Tru Valu CEO on Massy cyberattack: It’s a concern for everyone

The content originally appeared on: Trinidad and Tobago Newsday

Customers enter Massy Stores, a part of Massy Holdings, in Westmoorings. – FILE PHOTO/ROGER JACOB

TRU-VALU CEO Sunil Maharajh expressed extreme concern after supermarket chain, Massy Stores confirmed that it had undergone a cyberattack, prompting it to close all its 23 branches in Trinidad on Thursday.

Maharajh said such cyberattacks was a concern for every business.

“I don’t think anyone can sleep easily tonight,” he said. “This brings entire operations to a halt. If you lose a day of trading that could hurt you significantly.”

Maharajh said the Tru-Valu chain took appropriate precautions to guard itself against cyberattacks but in light of the incident at Massy Stores, it will do further assessments to find weak points and address them.
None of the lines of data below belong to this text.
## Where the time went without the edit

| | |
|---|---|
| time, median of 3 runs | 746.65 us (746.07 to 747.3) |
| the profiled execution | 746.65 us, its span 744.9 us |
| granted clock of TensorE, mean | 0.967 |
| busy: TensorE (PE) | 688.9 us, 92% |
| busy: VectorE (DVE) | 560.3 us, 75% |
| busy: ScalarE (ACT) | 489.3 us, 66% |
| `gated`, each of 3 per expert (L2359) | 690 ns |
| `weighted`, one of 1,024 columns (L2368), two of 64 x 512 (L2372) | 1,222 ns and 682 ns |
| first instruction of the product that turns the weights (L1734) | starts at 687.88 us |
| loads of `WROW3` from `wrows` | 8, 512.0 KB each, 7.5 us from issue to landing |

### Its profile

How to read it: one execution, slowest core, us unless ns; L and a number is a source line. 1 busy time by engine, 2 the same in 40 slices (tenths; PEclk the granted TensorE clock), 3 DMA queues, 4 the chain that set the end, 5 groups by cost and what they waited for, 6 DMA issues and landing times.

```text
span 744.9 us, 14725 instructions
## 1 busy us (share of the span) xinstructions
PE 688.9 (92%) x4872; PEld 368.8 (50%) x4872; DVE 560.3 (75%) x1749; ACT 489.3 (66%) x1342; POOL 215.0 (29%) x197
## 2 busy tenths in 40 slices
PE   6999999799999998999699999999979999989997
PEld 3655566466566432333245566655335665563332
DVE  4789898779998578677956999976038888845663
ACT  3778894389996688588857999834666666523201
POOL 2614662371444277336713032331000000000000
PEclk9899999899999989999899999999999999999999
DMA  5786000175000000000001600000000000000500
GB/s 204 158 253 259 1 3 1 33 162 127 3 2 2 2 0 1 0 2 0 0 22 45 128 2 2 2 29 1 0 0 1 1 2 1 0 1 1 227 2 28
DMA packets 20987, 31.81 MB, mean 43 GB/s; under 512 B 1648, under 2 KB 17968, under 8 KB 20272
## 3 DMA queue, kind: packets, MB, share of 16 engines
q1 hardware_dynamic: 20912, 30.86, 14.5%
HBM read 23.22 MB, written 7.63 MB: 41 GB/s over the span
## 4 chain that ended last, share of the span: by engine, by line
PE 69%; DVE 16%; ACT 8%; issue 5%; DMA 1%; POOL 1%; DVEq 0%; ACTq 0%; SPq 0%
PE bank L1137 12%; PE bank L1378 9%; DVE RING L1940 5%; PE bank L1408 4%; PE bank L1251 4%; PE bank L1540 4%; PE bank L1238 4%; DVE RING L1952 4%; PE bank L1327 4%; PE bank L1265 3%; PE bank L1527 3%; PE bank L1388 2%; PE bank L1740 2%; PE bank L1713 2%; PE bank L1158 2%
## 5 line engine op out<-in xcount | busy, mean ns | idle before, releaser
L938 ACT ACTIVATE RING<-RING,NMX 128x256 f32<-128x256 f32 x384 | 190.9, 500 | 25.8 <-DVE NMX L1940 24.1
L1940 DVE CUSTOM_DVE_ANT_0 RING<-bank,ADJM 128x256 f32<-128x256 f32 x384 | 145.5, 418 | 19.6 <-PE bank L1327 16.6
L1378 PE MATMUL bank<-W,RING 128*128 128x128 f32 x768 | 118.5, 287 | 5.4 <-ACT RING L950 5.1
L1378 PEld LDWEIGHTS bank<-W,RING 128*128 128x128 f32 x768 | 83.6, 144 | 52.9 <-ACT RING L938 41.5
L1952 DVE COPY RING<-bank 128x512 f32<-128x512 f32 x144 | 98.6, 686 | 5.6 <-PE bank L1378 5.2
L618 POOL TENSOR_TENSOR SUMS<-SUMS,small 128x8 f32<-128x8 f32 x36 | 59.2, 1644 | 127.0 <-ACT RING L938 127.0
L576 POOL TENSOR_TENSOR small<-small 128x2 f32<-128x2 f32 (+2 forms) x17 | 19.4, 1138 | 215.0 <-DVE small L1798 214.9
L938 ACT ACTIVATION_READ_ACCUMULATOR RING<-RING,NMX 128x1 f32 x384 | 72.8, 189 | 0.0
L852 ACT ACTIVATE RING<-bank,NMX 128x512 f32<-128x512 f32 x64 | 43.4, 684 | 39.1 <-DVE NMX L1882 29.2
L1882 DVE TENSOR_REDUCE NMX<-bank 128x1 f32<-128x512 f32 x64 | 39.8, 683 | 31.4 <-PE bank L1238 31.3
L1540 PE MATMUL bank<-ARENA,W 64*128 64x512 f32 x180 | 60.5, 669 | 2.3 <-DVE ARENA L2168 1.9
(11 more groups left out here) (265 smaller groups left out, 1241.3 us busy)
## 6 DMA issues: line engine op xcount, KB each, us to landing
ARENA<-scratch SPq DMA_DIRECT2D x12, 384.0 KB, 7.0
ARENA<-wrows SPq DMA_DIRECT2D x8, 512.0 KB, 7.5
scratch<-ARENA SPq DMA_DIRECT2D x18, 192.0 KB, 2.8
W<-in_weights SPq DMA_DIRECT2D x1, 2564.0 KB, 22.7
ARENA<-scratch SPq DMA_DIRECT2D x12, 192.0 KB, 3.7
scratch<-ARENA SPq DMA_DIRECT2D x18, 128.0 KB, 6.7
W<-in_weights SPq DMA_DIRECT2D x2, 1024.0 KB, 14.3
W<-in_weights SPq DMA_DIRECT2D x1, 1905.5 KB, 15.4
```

He said that many businesses have taken precautions against cyberattacks but in some cases it may not be enough.

“Sometimes these things are done from places far away by people who have infinitely more resources than we have. In many ways we are a small island in a big world, and groceries like Massy are big to us, but it is still a matter of perspective. On a global scale Massy is not very large. It could be people from outside this country with a lot of resources who can conspire to do something like this.”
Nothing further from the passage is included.